Understanding NUMA using Intel® Optimization for Caffe*

Introduction

In this article we demonstrate how Intel® VTune™ Amplifier can be used to identify and improve performance bottlenecks while running a neural network training workload (for example, training a Canadian Institute for Advanced Research's - CIFAR-10 model) with deep learning framework Caffe*.

For this tutorial we start with the fork of BVLC/Caffe, which is dedicated to improving performance of Caffe running on a CPU, in particular Intel® Xeon® processors. This version of Caffe integrates the latest version of Intel® Math Kernel Library (Intel® MKL) and Intel® Machine Learning Scaling Library (Intel® MLSL) and is optimized for Intel® Advanced Vector Extensions 2 and Intel® Advanced Vector Extensions 512 instructions.

table of data
Figure 1. Caffe "time" command—performance difference between BVLC/Caffe and Caffe optimized for Intel® architecture through different layers running on the same test system.
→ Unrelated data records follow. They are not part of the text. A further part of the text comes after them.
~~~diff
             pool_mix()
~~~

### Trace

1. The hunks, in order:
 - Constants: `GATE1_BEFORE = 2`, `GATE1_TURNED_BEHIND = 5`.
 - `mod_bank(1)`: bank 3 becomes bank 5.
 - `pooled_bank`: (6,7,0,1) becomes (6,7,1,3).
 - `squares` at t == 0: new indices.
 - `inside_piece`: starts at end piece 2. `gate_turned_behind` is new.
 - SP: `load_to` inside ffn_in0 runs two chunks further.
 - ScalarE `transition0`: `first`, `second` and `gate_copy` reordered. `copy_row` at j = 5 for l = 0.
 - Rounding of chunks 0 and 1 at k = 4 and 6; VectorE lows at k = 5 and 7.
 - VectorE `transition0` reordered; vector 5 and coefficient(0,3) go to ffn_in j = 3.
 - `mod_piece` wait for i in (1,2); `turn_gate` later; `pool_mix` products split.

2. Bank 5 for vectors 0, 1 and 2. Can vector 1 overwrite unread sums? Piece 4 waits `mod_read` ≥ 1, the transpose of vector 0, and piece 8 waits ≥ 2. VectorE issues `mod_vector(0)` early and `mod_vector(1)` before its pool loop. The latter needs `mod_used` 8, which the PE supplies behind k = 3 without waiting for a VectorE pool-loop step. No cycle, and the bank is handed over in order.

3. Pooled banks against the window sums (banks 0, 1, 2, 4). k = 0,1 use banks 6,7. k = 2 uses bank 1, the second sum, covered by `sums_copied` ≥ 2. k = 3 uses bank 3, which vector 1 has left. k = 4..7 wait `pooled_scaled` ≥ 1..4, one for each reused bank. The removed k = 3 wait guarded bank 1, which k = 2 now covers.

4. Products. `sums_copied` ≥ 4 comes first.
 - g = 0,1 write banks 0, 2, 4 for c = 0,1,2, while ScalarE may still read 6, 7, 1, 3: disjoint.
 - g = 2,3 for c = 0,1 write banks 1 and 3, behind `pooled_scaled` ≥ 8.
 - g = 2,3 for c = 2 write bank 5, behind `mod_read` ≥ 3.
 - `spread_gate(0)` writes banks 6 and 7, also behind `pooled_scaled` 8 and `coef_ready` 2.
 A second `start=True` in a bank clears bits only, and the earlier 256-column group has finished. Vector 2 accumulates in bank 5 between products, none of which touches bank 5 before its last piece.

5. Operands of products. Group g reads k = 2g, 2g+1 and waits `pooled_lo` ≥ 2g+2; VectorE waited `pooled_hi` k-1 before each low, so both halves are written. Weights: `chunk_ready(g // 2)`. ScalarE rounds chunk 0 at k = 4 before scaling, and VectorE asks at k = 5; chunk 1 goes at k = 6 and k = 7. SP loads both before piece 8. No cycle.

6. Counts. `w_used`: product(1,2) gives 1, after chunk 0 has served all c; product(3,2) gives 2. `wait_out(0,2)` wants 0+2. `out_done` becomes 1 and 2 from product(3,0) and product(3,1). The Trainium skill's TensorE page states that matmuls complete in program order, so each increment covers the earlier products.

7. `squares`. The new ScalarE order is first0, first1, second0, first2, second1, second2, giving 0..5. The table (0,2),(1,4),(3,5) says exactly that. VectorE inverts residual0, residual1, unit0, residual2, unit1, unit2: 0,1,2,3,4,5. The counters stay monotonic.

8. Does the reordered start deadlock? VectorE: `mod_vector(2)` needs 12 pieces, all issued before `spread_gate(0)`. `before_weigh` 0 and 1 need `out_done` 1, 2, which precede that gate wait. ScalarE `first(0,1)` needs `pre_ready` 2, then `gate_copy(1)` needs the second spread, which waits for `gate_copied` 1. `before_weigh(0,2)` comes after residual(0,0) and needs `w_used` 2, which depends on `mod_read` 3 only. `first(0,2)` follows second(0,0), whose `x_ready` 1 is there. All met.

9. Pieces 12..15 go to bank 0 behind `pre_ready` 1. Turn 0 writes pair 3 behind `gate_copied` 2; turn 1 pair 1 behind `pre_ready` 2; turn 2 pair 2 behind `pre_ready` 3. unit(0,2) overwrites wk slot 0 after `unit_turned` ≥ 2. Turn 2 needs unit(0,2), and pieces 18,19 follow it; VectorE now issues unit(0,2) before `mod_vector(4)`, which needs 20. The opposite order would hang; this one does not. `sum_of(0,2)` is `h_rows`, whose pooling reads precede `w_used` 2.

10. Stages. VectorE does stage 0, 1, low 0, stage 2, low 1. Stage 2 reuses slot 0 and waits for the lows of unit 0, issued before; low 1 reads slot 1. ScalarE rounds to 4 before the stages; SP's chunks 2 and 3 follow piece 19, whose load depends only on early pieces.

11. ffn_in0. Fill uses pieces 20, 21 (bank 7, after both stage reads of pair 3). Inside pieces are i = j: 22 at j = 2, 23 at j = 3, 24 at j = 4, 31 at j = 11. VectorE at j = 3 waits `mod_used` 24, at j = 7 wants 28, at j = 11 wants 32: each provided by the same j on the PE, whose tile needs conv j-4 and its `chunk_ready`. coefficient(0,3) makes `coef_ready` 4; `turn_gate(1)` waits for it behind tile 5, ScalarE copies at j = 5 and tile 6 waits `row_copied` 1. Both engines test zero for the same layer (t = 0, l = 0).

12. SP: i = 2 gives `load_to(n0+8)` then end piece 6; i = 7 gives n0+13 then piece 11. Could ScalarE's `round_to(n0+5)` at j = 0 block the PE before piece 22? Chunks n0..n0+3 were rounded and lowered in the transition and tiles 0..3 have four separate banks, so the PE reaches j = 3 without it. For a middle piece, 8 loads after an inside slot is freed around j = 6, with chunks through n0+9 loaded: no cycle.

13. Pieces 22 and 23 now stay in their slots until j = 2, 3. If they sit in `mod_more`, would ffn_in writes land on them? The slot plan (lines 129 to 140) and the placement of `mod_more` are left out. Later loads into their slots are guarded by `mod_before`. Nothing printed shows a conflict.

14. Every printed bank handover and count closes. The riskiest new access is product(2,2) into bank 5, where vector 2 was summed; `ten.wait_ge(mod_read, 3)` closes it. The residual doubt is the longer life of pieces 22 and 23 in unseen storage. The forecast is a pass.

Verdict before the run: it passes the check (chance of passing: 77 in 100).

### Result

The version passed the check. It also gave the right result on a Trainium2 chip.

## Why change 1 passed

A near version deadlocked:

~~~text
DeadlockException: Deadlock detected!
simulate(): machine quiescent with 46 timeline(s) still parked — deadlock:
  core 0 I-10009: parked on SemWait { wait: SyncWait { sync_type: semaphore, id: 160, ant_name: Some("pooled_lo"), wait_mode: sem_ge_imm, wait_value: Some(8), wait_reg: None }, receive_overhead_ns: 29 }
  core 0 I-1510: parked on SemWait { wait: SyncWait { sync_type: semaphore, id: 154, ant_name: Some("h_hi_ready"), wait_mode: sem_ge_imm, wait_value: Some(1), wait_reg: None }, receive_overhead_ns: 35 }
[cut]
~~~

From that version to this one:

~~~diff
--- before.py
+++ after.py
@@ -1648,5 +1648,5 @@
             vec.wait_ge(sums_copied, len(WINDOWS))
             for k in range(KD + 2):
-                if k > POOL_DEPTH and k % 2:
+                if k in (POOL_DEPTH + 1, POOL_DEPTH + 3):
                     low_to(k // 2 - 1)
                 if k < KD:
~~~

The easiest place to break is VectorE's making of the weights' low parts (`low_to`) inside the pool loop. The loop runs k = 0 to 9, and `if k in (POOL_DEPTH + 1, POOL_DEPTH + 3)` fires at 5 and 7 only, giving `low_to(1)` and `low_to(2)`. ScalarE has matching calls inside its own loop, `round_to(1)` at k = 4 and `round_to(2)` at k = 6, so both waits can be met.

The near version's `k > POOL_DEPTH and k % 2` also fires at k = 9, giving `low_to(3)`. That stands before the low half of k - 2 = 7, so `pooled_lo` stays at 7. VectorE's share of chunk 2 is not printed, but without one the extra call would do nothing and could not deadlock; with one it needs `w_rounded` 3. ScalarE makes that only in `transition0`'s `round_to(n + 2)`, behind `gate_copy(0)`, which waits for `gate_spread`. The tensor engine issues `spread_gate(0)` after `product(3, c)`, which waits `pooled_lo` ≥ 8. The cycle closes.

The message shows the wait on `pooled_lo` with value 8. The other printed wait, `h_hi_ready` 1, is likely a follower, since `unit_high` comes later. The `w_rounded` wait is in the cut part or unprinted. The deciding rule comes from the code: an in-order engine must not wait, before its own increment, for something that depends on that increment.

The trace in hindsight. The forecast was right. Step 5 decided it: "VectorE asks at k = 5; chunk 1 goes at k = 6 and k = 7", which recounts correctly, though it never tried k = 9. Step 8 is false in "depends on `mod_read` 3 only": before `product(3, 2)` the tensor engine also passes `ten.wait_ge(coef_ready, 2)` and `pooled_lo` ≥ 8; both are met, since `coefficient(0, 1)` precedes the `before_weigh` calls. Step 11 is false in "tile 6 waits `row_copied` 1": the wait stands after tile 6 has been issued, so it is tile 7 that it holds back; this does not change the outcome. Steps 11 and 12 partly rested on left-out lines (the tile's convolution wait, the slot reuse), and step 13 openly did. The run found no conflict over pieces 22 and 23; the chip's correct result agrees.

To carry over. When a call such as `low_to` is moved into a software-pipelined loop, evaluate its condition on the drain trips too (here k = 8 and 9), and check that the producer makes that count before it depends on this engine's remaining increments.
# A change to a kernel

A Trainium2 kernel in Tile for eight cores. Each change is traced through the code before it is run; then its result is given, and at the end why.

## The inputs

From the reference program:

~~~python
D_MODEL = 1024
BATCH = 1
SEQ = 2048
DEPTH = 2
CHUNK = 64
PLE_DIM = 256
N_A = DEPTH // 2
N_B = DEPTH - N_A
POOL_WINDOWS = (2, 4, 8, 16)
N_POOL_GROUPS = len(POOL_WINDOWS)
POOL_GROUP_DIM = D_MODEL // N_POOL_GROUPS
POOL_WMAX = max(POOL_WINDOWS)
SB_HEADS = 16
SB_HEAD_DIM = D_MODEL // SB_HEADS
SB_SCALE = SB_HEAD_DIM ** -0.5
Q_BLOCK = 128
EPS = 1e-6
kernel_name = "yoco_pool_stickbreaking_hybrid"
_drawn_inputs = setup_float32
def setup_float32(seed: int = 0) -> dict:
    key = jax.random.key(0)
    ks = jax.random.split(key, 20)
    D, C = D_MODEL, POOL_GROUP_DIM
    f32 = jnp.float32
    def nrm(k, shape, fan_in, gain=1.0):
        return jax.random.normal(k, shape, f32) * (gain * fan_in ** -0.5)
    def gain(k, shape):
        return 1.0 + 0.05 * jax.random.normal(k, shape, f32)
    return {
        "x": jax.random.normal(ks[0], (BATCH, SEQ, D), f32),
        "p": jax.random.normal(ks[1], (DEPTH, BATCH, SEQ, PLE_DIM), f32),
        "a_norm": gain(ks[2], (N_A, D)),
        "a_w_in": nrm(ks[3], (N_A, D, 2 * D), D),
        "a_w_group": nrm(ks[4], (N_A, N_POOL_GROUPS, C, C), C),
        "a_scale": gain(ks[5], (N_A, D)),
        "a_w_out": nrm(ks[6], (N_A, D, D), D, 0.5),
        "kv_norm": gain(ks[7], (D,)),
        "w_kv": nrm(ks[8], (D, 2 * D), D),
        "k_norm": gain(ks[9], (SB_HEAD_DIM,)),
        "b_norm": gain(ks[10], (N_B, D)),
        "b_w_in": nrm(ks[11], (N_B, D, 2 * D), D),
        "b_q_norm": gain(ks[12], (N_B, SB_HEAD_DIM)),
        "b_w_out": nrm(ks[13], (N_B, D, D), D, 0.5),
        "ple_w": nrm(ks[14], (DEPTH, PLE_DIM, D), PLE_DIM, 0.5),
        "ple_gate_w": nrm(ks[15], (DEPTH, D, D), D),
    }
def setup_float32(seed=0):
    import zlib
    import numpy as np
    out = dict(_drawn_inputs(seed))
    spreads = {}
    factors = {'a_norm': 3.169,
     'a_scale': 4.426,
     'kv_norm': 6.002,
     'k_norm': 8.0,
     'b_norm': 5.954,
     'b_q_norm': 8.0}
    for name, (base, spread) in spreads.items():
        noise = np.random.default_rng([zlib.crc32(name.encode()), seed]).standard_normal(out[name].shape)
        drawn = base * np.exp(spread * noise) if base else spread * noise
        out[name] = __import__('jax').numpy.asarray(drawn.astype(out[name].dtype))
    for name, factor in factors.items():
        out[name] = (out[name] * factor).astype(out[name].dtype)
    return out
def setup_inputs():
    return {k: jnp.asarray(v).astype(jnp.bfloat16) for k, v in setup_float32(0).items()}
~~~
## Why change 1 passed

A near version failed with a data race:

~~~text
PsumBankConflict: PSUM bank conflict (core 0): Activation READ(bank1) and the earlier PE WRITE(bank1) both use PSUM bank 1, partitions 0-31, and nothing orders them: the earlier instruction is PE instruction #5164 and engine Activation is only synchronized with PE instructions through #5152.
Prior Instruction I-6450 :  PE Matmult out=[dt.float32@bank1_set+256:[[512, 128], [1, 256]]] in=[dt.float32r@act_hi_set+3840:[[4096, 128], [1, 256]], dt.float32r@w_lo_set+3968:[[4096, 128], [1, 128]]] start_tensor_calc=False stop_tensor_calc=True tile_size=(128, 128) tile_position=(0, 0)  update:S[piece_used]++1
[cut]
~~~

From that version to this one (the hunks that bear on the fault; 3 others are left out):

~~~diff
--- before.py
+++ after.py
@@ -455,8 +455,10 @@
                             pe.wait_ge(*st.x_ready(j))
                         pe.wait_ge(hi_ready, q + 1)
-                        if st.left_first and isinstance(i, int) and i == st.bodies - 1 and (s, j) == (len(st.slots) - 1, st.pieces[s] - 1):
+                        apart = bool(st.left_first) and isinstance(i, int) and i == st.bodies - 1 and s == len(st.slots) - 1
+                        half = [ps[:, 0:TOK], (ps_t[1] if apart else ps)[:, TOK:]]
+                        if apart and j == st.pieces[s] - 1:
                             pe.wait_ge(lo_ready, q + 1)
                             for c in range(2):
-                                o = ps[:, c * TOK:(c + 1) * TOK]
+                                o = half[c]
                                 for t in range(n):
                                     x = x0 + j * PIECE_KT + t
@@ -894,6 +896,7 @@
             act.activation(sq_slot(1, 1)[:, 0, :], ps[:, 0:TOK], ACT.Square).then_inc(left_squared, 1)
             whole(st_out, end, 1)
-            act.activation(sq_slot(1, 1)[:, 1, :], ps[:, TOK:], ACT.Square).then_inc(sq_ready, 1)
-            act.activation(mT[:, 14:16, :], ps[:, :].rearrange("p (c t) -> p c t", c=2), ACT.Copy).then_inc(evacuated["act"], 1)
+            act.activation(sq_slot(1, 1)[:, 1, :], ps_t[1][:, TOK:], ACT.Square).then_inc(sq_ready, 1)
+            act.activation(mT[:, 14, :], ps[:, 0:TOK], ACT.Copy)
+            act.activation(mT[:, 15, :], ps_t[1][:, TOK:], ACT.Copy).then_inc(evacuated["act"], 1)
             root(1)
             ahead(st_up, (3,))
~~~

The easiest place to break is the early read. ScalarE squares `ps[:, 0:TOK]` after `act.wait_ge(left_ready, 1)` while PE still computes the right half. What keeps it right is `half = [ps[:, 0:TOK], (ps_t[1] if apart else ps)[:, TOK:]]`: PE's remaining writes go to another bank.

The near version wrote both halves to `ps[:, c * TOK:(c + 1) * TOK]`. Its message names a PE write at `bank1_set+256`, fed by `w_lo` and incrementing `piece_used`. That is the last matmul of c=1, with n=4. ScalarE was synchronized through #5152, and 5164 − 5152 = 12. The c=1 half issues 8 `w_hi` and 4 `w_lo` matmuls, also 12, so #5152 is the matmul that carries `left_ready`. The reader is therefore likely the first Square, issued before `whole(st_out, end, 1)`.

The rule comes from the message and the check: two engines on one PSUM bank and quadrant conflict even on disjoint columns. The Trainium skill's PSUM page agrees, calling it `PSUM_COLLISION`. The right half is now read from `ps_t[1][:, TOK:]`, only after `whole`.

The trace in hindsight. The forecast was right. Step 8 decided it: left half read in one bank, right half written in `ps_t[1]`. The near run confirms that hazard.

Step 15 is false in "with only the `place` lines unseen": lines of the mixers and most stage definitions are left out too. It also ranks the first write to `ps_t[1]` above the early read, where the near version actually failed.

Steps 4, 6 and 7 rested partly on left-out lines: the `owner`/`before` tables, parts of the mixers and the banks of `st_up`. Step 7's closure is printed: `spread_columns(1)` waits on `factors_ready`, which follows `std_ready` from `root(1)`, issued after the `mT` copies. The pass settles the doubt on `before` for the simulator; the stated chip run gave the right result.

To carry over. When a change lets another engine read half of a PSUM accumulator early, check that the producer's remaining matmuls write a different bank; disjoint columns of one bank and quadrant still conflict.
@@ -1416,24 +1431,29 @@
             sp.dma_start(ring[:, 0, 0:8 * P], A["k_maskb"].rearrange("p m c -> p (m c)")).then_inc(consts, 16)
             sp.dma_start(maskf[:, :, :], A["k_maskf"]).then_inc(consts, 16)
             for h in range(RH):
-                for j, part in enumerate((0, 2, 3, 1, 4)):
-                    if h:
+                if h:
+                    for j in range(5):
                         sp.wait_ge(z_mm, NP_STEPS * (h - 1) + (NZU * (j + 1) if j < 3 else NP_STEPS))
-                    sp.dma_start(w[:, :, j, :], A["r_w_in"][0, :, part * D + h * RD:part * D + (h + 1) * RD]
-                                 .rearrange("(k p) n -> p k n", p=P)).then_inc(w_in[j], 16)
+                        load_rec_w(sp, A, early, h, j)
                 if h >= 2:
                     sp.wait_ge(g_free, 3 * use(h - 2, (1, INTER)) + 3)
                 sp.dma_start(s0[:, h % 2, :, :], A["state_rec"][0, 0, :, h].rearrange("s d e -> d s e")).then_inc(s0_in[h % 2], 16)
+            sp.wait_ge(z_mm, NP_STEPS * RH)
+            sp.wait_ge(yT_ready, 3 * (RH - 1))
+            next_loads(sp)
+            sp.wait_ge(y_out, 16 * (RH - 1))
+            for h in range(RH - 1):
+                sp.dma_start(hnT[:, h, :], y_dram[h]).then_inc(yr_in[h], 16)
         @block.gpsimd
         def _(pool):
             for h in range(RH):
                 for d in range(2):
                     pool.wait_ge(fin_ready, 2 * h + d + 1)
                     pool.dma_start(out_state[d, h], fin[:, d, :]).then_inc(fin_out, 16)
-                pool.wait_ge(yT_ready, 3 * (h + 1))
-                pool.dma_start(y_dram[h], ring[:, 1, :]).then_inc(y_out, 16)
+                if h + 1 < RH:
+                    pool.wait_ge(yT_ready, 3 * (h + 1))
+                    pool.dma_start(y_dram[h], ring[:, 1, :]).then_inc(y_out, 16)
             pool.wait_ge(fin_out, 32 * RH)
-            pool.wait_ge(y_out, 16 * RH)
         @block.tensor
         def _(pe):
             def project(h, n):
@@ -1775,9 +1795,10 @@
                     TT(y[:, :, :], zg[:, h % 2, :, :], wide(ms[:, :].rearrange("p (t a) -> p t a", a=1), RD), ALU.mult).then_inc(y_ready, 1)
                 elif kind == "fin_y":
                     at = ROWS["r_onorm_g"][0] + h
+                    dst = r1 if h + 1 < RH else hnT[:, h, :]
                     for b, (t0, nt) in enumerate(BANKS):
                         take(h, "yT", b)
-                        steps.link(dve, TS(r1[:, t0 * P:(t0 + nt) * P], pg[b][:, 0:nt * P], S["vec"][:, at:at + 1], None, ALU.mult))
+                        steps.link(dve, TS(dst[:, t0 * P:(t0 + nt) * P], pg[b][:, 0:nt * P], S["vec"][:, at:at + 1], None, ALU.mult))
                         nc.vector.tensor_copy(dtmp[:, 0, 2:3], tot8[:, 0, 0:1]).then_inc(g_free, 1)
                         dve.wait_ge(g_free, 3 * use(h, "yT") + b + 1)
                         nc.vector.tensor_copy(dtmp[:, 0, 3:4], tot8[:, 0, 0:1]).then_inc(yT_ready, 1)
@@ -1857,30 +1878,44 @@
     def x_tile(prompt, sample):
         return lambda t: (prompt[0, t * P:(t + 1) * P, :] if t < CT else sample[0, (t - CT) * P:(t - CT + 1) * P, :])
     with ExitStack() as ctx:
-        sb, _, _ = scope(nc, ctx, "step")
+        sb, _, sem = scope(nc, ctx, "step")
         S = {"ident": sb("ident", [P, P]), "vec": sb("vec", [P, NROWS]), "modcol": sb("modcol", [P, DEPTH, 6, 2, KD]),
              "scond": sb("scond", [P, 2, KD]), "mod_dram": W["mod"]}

Benchmark results were obtained prior to the implementation of recent software patches and firmware updates intended to address exploits referred to as "Spectre" and "Meltdown". Implementation of these updates may make these results inapplicable to your device or system.

Software and workloads used in performance tests may have been optimized for performance only on Intel microprocessors. Performance tests, such as SYSmark and MobileMark, are measured using specific computer systems, components, software, operations and functions. Any change to any of those factors may cause the results to vary. You should consult other information and performance tests to assist you in fully evaluating your contemplated purchases, including the performance of that product when combined with other products. For more information, see Performance Benchmark Test Disclosure.

Configuration: 2S Intel® Xeon® Platinum 8180 processor @ 2.50 GHz, 28 physical cores/socket – HT ON, 192 GB DDR4 2666 MHz, Red Hat Enterprise Linux Server release 7.3 Linux* version 3.10.0-514.16.1.el7.x86_64, Intel VTune Amplifier 2018 Update 1, Caffe version – 1.1.0, Testing model – CIFAR-10 with CIFAR-10 dataset.
Benchmark Source: Intel Corporation. See below for further notes and disclaimers.

As demonstrated in the following article, Caffe Optimized for Intel® Architecture: Applying Modern Code Techniques and also from Figure 1, we can see that there is a significant difference in performance between BVLC/Caffe and Caffe optimized for Intel architecture both running on an Intel CPU. As a result, we have set the goal of this article to investigate whether we can further improve the performance of Caffe optimized for Intel architecture without modifying the framework (or its sources), and by simply using the currently available Intel software developer tools like Intel VTune Amplifier and Intel® MLSL.

Compiling Caffe*

It is assumed that the Caffe dependencies are successfully installed as per your platform. More information about installing prerequisites can be found here. We have also installed OpenCV 3.1.0 (optional) on the test system. Instructions for installing OpenCV can be found here.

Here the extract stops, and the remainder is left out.